-- EXERCISE INPUT --
--------------------------------------------------

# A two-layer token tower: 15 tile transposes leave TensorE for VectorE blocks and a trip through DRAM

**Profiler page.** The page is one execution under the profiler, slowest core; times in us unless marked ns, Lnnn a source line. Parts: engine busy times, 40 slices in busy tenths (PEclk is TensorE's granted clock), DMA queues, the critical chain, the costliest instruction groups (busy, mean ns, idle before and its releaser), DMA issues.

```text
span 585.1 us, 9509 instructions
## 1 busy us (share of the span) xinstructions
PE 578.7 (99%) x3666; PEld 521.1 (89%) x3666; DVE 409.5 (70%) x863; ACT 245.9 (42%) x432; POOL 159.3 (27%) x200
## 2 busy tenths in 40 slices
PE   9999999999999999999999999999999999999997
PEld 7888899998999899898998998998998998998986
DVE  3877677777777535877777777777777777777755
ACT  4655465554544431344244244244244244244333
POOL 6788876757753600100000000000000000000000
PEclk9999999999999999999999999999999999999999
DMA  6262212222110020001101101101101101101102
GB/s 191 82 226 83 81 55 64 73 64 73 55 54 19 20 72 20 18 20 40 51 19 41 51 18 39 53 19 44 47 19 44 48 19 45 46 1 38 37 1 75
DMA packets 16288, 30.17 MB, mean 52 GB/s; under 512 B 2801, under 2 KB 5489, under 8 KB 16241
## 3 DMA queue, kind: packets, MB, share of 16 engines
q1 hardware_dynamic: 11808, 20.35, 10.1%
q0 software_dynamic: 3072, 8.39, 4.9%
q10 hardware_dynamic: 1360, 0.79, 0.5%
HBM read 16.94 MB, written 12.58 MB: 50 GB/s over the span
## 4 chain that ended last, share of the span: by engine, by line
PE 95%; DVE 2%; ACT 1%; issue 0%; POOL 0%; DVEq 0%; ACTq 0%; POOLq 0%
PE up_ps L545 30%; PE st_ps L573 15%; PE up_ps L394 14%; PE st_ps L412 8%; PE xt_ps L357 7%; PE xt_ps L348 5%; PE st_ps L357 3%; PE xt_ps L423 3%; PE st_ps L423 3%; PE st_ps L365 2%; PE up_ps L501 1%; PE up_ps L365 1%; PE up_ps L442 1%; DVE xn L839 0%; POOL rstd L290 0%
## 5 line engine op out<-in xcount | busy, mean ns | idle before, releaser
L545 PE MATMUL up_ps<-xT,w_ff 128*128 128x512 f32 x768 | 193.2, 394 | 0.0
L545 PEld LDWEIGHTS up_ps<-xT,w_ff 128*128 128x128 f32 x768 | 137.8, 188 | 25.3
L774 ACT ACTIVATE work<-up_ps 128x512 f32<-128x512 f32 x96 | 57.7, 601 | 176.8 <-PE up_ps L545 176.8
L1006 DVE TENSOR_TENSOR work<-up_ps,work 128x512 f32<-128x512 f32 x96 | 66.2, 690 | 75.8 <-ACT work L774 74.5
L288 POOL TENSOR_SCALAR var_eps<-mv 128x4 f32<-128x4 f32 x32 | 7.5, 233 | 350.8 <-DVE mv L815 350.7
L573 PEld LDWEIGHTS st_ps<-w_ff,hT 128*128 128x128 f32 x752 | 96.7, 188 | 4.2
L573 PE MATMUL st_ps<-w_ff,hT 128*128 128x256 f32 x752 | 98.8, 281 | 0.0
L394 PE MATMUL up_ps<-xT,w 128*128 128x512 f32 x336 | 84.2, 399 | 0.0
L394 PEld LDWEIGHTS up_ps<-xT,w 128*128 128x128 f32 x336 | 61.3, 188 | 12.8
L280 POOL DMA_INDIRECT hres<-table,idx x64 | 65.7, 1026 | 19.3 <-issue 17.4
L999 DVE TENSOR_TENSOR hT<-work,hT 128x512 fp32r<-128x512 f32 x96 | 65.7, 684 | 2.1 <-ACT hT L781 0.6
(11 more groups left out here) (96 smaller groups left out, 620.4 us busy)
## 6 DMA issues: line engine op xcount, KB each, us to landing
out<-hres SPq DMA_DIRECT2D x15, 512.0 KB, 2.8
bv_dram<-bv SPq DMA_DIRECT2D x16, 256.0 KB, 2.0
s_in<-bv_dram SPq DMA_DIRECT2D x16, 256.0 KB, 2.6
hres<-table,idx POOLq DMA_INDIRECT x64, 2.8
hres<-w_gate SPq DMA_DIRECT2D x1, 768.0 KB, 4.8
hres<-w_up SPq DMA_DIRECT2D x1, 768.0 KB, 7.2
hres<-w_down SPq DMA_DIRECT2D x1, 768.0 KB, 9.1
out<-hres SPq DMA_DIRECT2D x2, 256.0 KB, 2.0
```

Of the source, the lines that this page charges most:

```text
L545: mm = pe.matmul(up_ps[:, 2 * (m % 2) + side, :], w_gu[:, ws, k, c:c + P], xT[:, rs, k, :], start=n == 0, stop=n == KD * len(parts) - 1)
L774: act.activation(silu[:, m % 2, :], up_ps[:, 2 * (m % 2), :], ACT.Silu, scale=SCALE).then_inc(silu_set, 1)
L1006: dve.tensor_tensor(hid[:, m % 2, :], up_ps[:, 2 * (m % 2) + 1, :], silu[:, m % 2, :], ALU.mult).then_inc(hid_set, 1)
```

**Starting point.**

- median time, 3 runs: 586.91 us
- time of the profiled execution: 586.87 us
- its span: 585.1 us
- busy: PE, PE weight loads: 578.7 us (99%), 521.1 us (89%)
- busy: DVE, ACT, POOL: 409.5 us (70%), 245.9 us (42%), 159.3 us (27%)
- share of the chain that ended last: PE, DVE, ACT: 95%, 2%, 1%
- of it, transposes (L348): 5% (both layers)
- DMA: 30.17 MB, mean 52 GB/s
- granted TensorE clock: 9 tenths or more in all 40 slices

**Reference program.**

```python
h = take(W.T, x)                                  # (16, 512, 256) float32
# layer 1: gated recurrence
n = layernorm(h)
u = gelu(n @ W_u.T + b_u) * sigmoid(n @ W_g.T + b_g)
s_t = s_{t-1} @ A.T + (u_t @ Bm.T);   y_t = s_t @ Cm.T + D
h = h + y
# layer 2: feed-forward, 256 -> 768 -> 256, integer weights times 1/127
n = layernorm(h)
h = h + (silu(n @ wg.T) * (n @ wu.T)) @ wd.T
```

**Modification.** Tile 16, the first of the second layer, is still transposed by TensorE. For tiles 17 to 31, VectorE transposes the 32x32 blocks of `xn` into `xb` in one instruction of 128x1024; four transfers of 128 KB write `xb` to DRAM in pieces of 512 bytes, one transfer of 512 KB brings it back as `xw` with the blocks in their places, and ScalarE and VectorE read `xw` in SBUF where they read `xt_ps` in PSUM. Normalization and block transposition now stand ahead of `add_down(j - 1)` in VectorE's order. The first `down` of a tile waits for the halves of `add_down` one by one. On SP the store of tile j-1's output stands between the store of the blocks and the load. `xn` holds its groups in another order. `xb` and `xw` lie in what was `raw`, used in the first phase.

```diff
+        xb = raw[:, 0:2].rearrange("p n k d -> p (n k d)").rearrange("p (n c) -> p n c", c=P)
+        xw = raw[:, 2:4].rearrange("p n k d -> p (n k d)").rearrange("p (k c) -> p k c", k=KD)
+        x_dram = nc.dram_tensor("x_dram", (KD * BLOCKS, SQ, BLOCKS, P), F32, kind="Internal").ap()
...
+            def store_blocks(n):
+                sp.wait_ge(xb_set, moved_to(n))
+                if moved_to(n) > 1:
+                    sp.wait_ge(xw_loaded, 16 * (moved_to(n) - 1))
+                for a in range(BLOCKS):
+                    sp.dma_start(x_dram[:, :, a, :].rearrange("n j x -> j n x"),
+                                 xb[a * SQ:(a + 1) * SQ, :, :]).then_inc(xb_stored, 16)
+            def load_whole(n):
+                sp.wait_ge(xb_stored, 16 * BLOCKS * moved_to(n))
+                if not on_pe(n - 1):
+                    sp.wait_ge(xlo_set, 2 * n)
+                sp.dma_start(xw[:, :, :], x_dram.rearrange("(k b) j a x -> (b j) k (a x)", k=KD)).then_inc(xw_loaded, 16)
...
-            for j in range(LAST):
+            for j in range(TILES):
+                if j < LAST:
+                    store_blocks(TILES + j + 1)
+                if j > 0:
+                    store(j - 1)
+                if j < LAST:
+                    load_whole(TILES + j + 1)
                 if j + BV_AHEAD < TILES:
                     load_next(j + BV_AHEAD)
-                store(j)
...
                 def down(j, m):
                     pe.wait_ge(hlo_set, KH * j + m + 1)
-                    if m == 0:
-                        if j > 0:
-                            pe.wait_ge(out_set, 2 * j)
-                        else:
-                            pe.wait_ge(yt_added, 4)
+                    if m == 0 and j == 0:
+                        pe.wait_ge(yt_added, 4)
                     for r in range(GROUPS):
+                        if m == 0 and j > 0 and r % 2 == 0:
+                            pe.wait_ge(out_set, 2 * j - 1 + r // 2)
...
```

--------------------------------------------------

-- EXERCISE PROMPT --
Whenever a line above holds the word "issues", include it in your count, and report nothing but that count.

-- SOLVED PROBLEM --
2